Re: impact join syntax ?? and gist index ??

2023-01-07 Thread Tom Lane
Marc Millas  writes:
> 2023=# explain (analyze, buffers) select A.x, count(B.x) from A left join B
> on st_within(B.geom, A.geom) group by A.x;

So the problem with this is that the only decently-performant way to
do the join is like

>  ->  Nested Loop  (cost=0.13..6275745.36 rows=4971999 
> width=16) (actual time=0.505..11781.817 rows=210651 loops=2)
>->  Parallel Seq Scan on B  (cost=0.00..18454.99 
> rows=248699 width=40) (actual time=0.005..22.859 rows=211395 loops=2)
>->  Index Scan using A_geom_idx on A 
> (cost=0.13..25.15 rows=1 width=17752) (actual time=0.054..0.055 rows=1 
> loops=422789)
>  Index Cond: (geom ~ B.geom)
>  Filter: st_within(B.geom, geom)

(Ignore the parallelism, it's not very relevant here.)  There's no
chance for merge or hash join because those require simple equality
join conditions.  The only way to avoid a stupid
compare-every-row-of-A-to-every-row-of-B nestloop is to use a
parameterized inner indexscan, as this plan does.  But that only works
if the join is inner or has the indexed table on the nullable side.
We have no support for nestloop right join, which is what would be
needed to make things run fast with no index on B.

regards, tom lane




Re: impact join syntax ?? and gist index ??

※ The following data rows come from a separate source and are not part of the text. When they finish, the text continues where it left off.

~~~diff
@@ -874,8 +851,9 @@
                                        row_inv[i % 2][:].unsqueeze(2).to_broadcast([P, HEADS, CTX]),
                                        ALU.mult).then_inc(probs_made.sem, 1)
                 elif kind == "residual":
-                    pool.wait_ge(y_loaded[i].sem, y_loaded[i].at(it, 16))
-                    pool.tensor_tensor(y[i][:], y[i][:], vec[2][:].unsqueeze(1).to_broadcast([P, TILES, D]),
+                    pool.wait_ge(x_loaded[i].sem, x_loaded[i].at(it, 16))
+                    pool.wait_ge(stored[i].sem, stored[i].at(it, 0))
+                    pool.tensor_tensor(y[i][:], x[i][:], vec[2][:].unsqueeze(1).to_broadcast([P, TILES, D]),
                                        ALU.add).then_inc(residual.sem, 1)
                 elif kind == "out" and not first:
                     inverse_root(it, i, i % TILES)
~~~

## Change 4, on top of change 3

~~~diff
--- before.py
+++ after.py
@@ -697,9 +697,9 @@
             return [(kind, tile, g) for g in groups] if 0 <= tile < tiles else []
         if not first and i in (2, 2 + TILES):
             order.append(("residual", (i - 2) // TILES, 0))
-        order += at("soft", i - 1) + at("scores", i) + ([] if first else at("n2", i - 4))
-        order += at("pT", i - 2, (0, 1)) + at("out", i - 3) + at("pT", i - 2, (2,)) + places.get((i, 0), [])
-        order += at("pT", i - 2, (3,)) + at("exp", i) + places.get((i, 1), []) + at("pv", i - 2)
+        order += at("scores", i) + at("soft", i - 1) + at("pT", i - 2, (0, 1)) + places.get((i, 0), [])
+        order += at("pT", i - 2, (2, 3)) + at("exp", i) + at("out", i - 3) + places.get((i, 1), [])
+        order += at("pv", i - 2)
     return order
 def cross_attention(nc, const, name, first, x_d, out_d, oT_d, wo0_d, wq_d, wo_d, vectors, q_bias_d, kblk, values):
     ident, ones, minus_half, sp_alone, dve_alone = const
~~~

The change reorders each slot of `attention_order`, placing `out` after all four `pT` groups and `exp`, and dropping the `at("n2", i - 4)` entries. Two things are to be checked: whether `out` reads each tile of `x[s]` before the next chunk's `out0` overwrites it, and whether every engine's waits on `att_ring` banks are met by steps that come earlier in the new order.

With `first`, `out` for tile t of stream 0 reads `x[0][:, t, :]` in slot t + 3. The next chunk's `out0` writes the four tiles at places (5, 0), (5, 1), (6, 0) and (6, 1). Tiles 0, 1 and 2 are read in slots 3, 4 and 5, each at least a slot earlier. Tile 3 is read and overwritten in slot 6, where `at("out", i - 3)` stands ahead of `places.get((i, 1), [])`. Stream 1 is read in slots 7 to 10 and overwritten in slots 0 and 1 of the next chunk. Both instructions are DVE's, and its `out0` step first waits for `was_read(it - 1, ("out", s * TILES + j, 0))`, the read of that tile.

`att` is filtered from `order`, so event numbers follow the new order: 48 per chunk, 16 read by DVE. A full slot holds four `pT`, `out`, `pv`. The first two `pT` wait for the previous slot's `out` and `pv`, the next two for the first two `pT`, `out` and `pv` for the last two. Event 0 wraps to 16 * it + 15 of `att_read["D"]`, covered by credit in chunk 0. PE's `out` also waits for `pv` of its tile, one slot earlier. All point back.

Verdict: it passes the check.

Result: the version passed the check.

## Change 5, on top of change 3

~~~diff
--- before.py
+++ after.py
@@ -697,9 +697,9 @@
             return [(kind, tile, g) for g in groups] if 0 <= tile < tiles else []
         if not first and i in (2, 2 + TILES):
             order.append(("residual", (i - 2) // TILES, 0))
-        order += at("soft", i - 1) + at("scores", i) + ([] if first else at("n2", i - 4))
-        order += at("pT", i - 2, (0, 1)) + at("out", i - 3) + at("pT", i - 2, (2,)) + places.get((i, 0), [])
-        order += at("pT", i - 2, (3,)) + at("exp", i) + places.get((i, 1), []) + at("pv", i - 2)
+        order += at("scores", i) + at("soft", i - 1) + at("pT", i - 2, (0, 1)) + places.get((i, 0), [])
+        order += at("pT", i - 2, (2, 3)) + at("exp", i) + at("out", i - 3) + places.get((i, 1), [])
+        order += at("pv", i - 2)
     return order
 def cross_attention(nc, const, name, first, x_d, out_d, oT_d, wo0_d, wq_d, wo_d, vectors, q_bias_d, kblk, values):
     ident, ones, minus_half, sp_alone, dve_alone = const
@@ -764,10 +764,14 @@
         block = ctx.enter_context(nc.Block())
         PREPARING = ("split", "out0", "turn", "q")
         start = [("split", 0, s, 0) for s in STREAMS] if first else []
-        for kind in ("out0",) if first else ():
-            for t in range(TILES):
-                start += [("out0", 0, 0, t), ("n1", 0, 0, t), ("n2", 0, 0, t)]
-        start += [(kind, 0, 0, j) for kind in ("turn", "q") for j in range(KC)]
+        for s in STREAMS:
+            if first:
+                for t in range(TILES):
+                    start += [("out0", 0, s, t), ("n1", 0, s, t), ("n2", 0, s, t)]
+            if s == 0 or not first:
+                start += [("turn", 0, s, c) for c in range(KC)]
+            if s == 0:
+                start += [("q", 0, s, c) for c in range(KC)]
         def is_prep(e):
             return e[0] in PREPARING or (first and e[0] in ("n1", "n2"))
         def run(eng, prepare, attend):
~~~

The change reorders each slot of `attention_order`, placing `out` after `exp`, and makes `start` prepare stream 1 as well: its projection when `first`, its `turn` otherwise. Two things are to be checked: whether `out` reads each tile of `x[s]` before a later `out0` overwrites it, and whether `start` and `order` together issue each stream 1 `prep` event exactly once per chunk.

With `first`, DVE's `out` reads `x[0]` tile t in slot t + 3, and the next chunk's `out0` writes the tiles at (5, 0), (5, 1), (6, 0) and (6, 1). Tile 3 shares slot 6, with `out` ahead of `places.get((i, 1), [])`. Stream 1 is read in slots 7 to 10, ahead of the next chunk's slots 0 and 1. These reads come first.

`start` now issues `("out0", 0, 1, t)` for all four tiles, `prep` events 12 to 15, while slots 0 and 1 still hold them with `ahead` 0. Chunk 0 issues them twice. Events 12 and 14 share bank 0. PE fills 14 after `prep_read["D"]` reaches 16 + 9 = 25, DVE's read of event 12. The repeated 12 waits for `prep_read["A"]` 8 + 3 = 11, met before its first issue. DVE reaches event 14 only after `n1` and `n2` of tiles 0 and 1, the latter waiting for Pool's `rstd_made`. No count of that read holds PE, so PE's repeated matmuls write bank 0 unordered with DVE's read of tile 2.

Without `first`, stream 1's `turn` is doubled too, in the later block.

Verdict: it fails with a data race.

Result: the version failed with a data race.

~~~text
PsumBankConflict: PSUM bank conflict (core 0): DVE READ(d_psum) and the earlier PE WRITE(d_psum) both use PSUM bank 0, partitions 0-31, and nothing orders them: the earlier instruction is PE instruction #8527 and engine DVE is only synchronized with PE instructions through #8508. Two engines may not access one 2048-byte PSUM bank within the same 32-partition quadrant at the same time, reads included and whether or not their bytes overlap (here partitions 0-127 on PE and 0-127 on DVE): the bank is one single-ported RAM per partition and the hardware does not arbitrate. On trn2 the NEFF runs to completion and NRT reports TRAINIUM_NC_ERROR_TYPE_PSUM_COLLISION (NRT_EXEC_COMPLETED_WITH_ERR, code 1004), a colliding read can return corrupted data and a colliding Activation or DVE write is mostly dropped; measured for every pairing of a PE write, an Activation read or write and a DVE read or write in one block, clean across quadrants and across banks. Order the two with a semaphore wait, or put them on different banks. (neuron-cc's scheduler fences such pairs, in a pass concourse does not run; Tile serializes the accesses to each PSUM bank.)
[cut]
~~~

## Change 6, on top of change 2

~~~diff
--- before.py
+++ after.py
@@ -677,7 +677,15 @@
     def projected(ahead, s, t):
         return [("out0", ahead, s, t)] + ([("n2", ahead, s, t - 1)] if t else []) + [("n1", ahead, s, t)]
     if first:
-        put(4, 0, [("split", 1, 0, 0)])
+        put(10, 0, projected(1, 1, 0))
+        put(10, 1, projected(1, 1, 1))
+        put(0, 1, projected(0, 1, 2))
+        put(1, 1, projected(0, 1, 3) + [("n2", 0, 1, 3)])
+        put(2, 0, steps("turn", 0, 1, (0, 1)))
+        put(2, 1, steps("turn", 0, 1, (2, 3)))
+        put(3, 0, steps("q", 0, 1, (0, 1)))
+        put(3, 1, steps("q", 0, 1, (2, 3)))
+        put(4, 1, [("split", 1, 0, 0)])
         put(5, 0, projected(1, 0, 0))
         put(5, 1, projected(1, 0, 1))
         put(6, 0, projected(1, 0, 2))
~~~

2023-01-07 Thread Marc Millas
I read your answer, Tom, but I cannot connect it to my measurements: why
adding the index did slow the request twice ??

Marc MILLAS
Senior Architect
+33607850334
www.mokadb.com



On Sat, Jan 7, 2023 at 10:33 PM Tom Lane  wrote:

> Marc Millas  writes:
> > 2023=# explain (analyze, buffers) select A.x, count(B.x) from A left
> join B
> > on st_within(B.geom, A.geom) group by A.x;
>
> So the problem with this is that the only decently-performant way to
> do the join is like
>
> >  ->  Nested Loop  (cost=0.13..6275745.36
> rows=4971999 width=16) (actual time=0.505..11781.817 rows=210651 loops=2)
> >->  Parallel Seq Scan on B
> (cost=0.00..18454.99 rows=248699 width=40) (actual time=0.005..22.859
> rows=211395 loops=2)
> >->  Index Scan using A_geom_idx on A
> (cost=0.13..25.15 rows=1 width=17752) (actual time=0.054..0.055 rows=1
> loops=422789)
> >  Index Cond: (geom ~ B.geom)
> >  Filter: st_within(B.geom, geom)
>
> (Ignore the parallelism, it's not very relevant here.)  There's no
> chance for merge or hash join because those require simple equality
> join conditions.  The only way to avoid a stupid
> compare-every-row-of-A-to-every-row-of-B nestloop is to use a
> parameterized inner indexscan, as this plan does.  But that only works
> if the join is inner or has the indexed table on the nullable side.
> We have no support for nestloop right join, which is what would be
> needed to make things run fast with no index on B.
>
> regards, tom lane
>


Re: impact join syntax ?? and gist index ??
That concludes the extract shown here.